We looked at the average similarity of 100 same queries The baai/bge-m3 model had a sim of about 0.6 and was lowered to 0.5 or 0.4 after fine-tuning.

In order to increase similarity, I tried to learn by attaching instruction, but the results were similar.

Is there a way for me to improve the similarity?

I'm applying knowledge distillation using the score of m3-reranker, and fine-tuning with the template as below.

CUDA_LAUNCH_BLOCKING=1 CUDA_VISIBLE_DEVICES=0,1,2,3,4,5,6,7 nohup torchrun --nproc_per_node 8 --master_port 29501 > './logs/train_m3_240502_score.out' \
-m FlagEmbedding.BGE_M3.run \
--deepspeed './deepspeed/ds_config.json' \
--knowledge_distillation True \
--output_dir './result/240502/' \
--model_name_or_path 'BAAI/bge-m3-unsupervised' \
--normlized True \
--temperature 0.02 \
--do_train  \
--train_data './final_split' \
--cache_path './cache' \
--per_device_train_batch_size 1 \
--query_max_len 512 \
--passage_max_len 8192 \
--small_threshold 200 \
--drop_threshold 200 \
--fp16  \
--train_group_size 8 \
--learning_rate 5e-6 \
--num_train_epochs 10 \
--negatives_cross_device True \
--logging_steps 10 \
--warmup_ratio 0.1 \
--weight_decay 0.01 \
--overwrite_output_dir True \
--gradient_checkpointing \
--save_strategy 'steps' \
--save_steps 424 \
--save_total_limit 30 \
--sentence_pooling_method cls \
--same_task_within_batch True \
--shuffle_ratio 0.002 \
--enable_sub_batch True \
--unified_finetuning True \
--use_self_distill True &
ngothanhnam0910 commented 5 months ago

@jhyeom1545 Hi, I want to ask you that: when you using the score of m3-reranker for finetune ,Do you normalize the scores of the reranker to (0,1) before finetune?

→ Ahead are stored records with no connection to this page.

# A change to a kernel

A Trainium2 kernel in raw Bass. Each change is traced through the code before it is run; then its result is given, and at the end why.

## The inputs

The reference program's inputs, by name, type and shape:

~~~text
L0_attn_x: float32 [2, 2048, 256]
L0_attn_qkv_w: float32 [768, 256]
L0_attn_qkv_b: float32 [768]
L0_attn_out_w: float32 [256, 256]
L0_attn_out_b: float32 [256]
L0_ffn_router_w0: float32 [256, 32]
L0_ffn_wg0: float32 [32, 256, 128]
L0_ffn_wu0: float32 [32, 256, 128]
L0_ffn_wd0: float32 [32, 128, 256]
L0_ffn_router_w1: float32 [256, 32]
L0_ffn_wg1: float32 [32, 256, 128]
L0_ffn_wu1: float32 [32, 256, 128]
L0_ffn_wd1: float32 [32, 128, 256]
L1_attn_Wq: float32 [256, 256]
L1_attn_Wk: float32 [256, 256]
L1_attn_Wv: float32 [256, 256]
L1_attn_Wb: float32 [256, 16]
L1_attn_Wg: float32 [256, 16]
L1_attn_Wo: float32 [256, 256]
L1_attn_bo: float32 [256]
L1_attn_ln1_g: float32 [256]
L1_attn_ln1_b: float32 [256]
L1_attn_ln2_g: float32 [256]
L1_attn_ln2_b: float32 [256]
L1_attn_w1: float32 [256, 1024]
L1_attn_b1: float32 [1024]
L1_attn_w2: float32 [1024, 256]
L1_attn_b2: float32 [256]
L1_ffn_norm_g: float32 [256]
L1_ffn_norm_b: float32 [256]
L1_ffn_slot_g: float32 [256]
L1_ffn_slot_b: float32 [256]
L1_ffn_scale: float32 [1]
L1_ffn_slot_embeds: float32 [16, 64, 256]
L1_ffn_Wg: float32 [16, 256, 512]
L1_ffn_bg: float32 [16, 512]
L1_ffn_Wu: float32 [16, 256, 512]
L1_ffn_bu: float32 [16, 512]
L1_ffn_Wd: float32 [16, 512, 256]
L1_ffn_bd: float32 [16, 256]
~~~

staoxiao commented 5 months ago

@jhyeom1545 , It could be that there is noise in your data, i.e. wrong positive and negative samples. You can try to filter the training data.

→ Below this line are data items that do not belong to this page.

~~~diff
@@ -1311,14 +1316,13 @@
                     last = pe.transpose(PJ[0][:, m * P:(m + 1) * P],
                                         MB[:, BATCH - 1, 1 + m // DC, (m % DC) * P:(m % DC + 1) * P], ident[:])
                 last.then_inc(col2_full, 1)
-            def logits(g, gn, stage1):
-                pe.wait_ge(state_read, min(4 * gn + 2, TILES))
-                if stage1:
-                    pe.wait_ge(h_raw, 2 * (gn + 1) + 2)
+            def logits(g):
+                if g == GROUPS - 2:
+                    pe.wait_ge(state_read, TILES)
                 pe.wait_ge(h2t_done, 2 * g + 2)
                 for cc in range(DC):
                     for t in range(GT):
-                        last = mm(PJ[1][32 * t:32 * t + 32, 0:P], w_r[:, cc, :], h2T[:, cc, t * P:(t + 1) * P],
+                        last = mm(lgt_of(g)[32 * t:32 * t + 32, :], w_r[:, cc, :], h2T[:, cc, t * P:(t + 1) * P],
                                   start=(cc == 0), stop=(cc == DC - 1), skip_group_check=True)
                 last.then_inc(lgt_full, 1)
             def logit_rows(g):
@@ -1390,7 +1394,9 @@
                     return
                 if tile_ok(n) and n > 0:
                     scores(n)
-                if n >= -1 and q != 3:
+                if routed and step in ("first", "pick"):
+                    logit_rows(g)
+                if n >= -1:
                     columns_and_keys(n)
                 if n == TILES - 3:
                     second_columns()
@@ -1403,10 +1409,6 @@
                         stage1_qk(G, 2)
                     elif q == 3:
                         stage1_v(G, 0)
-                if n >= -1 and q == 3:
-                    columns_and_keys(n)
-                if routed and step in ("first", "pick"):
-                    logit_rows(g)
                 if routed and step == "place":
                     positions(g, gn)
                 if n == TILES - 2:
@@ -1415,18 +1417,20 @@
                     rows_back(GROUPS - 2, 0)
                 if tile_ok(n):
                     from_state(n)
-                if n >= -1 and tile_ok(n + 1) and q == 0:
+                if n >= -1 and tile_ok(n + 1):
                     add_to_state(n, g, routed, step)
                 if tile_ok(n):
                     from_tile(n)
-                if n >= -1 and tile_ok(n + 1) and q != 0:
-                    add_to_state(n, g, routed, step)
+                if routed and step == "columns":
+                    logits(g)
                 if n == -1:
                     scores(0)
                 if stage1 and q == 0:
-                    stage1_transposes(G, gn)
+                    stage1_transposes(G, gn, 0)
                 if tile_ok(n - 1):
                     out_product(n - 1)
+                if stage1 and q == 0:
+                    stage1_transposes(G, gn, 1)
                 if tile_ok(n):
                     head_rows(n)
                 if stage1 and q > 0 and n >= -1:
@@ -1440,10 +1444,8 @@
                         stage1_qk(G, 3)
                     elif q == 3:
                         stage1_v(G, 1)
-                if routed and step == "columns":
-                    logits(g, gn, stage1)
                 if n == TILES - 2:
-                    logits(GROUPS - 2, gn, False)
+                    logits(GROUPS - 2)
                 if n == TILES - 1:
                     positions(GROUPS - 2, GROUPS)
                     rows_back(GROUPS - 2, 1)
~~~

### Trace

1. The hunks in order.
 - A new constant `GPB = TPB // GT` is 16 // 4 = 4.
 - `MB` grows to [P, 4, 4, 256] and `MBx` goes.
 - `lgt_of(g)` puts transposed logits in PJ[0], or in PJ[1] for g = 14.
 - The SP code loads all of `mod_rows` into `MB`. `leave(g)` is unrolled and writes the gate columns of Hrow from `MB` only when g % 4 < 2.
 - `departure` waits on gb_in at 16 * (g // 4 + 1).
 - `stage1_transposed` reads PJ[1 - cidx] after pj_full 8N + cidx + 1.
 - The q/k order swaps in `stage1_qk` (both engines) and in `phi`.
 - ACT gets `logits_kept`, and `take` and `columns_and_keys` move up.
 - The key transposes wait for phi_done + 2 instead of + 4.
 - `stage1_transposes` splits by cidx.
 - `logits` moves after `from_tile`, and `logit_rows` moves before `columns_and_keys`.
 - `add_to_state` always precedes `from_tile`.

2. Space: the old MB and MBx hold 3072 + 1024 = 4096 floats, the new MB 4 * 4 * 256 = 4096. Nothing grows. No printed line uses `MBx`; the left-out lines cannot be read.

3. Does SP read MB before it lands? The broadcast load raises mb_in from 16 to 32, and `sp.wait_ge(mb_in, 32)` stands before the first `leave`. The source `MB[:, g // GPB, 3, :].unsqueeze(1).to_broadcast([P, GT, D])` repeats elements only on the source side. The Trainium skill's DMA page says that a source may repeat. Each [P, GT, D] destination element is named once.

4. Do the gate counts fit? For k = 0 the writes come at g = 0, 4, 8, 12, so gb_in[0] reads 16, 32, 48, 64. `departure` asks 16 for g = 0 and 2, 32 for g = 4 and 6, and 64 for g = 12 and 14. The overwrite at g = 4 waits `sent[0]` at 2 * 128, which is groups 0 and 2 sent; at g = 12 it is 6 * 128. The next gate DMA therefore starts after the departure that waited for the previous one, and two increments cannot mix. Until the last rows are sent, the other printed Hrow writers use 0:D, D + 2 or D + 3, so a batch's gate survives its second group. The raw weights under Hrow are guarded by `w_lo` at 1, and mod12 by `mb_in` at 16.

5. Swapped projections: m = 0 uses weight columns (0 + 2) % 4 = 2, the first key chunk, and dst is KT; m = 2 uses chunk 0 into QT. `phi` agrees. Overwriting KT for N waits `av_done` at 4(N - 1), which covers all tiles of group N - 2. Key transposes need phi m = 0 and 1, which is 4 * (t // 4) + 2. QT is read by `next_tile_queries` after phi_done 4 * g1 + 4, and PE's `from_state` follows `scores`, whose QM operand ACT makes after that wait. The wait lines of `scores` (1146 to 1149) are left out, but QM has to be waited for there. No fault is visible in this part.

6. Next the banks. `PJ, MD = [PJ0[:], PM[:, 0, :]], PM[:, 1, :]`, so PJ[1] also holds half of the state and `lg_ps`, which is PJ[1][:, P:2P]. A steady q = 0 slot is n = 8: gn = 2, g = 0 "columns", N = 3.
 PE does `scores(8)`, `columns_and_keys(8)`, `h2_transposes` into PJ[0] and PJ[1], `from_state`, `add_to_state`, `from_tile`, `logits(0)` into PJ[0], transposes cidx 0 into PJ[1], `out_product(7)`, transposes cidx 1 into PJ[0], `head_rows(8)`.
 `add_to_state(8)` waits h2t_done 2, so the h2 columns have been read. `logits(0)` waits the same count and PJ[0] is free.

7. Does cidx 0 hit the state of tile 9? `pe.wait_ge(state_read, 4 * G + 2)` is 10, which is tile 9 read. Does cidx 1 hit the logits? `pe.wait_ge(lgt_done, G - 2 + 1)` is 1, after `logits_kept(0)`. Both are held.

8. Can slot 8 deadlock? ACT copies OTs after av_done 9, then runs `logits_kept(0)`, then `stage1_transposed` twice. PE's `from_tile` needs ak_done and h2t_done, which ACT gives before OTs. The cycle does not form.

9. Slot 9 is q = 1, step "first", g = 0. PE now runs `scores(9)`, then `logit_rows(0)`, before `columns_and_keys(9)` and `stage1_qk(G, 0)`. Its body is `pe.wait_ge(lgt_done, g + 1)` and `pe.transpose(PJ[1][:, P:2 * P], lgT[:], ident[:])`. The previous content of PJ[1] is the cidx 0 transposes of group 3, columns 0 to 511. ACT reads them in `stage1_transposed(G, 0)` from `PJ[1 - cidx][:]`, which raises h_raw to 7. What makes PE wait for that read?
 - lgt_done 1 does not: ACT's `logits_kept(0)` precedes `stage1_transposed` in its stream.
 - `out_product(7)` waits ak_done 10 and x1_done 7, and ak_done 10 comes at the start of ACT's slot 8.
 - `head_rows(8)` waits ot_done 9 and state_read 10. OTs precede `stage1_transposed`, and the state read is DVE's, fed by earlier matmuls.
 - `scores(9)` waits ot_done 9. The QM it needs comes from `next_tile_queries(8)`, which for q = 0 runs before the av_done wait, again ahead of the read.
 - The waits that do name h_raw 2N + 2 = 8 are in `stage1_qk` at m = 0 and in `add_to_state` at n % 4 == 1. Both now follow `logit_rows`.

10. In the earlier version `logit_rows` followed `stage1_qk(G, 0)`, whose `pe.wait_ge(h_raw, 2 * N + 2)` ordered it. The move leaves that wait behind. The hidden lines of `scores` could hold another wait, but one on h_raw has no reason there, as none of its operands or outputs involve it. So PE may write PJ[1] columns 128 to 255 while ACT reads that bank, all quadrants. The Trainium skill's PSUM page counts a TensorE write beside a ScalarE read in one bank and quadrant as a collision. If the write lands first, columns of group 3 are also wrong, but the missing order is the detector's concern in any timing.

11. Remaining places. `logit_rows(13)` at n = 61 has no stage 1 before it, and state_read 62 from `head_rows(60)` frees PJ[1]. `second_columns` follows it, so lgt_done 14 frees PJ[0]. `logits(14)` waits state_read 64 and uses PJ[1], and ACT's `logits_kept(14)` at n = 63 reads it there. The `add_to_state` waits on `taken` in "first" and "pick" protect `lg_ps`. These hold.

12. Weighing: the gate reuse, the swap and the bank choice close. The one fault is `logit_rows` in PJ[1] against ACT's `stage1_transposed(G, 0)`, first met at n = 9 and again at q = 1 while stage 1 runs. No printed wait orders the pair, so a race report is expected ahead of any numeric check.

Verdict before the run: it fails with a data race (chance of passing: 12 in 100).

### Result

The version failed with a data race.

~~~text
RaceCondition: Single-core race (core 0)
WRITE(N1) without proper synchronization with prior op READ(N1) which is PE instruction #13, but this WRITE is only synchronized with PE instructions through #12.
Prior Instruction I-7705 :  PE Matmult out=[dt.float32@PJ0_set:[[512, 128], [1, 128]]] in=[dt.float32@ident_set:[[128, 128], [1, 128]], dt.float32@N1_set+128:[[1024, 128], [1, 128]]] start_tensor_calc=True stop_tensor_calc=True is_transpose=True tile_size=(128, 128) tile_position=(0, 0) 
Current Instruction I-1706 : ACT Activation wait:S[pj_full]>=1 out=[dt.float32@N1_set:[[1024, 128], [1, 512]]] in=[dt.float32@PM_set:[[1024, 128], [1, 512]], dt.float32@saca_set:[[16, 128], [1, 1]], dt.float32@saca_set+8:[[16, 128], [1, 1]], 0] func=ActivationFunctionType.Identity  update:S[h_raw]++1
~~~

staoxiao commented 5 months ago

@ngothanhnam0910 , the normalized scores are not appropriate for fine-tuning because the distribution is too smoothed after softmax. You should use the scores before normalizing.

jhyeom1545 commented 5 months ago

@ngothanhnam0910 Hi, I'm using data not normalized.

bellow this comment, I received an answer that I should use data that is not normalized. https://github.com/FlagOpen/FlagEmbedding/issues/701

jhyeom1545 commented 5 months ago

@staoxiao Hi, Thanks for your comment.

In order to remove noise from the data, we use data with a score of 2 or more in the reranker as positive data.

I use hn-mine from 35 to 60 for negative data through baai/bge-m3 model.

In the case of my fine-tuning model, it seems that negative is being learned, but the similarity drops to minus.

Is there anything else I can try to increase positive similarity?

I'm thinking of a strategy for step 2. I'm wondering if this will be useful. Step 1. Learn with train_group_size=8 to train the negative well (my fine-tuning model at this time, positive similarity score drops)

Step 2. Fine-tuned learning with train_group_size=1 to increase positive scores, 0 negative.(query, pos data is same as step 1, just not using neg data)

staoxiao commented 5 months ago

@jhyeom1545 , I guess the reason is that the negative samples are too challenging, so that the model has to reduce the scores. You can use a larger sample range (e.g., 35-60 -> 1-300).

Besides, lower scores of positive samples may not necessarily affect the ranking accuracy. For downstream tasks, such as passage retrieval or semantic similarity, what matters is the relative order of the scores, not the absolute value.